= Beginning of Section =

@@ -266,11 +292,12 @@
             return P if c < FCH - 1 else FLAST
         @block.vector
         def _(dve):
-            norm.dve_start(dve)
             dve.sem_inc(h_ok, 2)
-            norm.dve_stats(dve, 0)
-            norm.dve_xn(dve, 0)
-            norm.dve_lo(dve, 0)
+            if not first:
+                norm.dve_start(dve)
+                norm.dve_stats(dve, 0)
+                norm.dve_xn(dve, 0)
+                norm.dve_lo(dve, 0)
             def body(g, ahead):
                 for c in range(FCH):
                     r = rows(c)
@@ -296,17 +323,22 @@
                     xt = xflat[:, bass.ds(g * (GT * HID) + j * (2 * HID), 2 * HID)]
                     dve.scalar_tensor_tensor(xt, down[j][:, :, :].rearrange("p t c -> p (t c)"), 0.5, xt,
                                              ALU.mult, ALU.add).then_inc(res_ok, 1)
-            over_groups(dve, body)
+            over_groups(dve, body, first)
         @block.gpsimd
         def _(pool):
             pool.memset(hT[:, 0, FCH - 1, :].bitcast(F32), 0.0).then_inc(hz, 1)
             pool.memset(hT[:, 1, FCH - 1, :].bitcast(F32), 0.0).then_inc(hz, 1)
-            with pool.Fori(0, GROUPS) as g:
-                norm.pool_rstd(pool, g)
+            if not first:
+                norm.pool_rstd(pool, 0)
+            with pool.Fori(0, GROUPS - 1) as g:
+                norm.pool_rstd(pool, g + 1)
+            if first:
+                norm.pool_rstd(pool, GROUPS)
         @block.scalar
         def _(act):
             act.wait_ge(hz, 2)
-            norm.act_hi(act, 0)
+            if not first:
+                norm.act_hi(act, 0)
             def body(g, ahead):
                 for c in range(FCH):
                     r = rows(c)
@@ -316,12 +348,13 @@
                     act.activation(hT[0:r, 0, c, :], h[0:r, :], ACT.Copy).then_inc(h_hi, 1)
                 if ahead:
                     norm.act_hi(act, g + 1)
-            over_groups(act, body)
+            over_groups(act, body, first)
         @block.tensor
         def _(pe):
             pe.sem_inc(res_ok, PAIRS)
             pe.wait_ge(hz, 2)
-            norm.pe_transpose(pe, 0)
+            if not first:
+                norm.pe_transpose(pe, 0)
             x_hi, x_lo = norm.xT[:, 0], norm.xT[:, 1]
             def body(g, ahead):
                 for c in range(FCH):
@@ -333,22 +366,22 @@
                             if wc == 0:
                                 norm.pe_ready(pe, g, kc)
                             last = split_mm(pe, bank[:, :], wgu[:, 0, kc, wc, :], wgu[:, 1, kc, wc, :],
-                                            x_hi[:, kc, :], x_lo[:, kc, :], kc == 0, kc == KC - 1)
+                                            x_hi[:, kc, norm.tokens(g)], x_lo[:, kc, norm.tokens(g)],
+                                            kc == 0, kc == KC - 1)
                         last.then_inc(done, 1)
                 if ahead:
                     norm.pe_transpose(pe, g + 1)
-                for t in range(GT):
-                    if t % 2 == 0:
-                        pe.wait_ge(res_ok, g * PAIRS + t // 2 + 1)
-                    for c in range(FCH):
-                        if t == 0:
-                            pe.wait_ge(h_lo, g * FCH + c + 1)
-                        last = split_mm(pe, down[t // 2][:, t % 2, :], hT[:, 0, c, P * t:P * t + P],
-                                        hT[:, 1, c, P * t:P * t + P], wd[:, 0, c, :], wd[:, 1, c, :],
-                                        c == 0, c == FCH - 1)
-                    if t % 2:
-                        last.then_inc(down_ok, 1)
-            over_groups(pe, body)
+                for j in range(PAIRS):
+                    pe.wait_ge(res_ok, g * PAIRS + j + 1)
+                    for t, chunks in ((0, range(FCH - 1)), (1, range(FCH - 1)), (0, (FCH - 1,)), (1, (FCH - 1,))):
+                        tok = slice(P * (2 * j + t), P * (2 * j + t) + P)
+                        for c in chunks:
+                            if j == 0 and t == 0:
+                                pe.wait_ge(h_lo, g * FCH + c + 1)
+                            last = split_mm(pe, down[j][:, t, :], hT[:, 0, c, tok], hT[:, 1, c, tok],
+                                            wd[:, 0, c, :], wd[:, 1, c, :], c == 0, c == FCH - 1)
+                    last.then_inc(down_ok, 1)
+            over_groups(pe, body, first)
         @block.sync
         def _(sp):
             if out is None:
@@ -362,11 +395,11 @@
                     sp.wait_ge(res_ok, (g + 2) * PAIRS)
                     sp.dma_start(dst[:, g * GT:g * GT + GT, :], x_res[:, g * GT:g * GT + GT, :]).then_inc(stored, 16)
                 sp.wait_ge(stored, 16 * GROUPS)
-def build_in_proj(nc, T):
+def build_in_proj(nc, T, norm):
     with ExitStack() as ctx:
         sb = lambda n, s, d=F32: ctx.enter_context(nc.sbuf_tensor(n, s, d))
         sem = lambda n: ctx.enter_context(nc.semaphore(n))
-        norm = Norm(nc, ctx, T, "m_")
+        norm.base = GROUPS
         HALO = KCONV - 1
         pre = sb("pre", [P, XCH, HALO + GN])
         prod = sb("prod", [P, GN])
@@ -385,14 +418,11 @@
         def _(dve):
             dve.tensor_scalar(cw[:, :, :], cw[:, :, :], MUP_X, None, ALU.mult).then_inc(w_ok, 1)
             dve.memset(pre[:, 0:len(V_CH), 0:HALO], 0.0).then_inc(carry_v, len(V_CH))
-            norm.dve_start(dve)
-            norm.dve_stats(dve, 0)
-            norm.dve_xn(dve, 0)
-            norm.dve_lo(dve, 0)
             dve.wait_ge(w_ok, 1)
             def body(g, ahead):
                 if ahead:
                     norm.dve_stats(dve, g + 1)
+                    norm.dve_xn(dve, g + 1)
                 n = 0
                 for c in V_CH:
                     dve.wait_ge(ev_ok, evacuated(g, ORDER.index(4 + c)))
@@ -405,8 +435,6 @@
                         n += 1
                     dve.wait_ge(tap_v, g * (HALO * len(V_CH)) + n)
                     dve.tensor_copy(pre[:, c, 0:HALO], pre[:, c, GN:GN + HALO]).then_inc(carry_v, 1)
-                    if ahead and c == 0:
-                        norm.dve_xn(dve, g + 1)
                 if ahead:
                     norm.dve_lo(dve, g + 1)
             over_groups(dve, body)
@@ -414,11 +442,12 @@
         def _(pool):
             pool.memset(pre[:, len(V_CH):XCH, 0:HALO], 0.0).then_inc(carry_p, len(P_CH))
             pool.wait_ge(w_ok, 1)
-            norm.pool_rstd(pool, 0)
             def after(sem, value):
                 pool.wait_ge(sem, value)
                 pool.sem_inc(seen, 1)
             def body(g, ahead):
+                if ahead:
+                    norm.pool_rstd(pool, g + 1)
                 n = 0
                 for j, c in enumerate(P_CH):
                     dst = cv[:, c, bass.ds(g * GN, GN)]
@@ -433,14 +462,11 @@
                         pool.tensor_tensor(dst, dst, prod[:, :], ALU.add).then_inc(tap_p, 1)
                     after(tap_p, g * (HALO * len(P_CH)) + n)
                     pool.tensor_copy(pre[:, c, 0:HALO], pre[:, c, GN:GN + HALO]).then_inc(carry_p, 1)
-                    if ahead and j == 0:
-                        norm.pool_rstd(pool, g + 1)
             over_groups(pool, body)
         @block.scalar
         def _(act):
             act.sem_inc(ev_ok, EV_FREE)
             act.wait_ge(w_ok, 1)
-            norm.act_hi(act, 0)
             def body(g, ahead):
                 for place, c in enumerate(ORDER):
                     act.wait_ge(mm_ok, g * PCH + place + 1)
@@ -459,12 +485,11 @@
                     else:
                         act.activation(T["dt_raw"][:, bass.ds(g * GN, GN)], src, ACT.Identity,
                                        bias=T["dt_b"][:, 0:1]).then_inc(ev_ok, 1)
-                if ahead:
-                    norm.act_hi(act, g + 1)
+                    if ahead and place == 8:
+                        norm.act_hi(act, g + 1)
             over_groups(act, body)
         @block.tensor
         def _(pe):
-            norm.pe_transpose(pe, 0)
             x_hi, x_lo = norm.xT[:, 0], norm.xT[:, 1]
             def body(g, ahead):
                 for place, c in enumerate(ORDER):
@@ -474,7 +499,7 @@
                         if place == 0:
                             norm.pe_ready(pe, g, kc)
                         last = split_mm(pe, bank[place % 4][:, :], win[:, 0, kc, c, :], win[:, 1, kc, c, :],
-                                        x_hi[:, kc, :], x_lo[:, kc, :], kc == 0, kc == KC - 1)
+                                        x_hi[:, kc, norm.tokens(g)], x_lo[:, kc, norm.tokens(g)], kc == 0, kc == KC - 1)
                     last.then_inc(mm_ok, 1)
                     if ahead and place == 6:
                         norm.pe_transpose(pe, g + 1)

= End of Section =

A bare number is the expected answer: the tally of lines in the records above holding "value".

Problem solution
2